■ **Work to complete**
Lines to return, exactly: from the line with "The deciding rule, from" to the line with "The trace in" in the entries below, both included.

■ **Given data**
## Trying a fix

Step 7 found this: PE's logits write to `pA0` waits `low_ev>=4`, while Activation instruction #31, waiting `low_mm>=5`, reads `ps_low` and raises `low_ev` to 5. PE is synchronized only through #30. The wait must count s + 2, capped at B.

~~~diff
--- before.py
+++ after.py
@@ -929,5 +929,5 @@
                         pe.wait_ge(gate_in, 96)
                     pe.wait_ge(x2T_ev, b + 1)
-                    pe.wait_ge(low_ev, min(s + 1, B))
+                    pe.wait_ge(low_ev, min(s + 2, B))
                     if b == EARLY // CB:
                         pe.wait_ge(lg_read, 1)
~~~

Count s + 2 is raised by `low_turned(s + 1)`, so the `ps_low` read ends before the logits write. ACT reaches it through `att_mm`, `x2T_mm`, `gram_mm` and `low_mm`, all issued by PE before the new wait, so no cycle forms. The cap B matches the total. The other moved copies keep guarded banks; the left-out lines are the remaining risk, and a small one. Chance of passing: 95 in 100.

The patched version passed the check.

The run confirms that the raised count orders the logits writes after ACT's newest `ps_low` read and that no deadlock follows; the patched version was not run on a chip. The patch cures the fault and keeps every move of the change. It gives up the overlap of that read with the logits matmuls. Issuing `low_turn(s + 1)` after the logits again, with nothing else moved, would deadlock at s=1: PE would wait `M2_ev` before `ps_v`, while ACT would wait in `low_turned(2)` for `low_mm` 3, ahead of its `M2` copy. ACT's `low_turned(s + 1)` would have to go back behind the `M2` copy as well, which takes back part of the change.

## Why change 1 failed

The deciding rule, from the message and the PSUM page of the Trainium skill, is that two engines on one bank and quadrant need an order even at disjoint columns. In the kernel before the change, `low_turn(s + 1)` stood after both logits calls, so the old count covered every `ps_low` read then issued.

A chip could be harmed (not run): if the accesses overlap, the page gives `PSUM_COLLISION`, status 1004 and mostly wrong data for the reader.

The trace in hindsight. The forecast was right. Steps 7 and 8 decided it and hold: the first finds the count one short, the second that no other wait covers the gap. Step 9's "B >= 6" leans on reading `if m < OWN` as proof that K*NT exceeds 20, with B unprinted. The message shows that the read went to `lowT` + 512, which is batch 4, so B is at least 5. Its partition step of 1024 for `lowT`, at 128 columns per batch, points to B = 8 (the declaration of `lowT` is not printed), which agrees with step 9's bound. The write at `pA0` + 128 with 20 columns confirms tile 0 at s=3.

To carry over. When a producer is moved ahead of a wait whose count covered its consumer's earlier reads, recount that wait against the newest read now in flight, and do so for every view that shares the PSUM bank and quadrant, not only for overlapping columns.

■ **Written reply**
The deciding rule, from the message and the PSUM page of the Trainium skill, is that two engines on one bank and quadrant need an order even at disjoint columns. In the kernel before the change, `low_turn(s + 1)` stood after both logits calls, so the old count covered every `ps_low` read then issued.

A chip could be harmed (not run): if the accesses overlap, the page gives `PSUM_COLLISION`, status 1004 and mostly wrong data for the reader.

The trace in hindsight. The forecast was right. Steps 7 and 8 decided it and hold: the first finds the count one short, the second that no other wait covers the gap. Step 9's "B >= 6" leans on reading `if m < OWN` as proof that K*NT exceeds 20, with B unprinted. The message shows that the read went to `lowT` + 512, which is batch 4, so B is at least 5. Its partition step of 1024 for `lowT`, at 128 columns per batch, points to B = 8 (the declaration of `lowT` is not printed), which agrees with step 9's bound. The write at `pA0` + 128 with 20 columns confirms tile 0 at s=3.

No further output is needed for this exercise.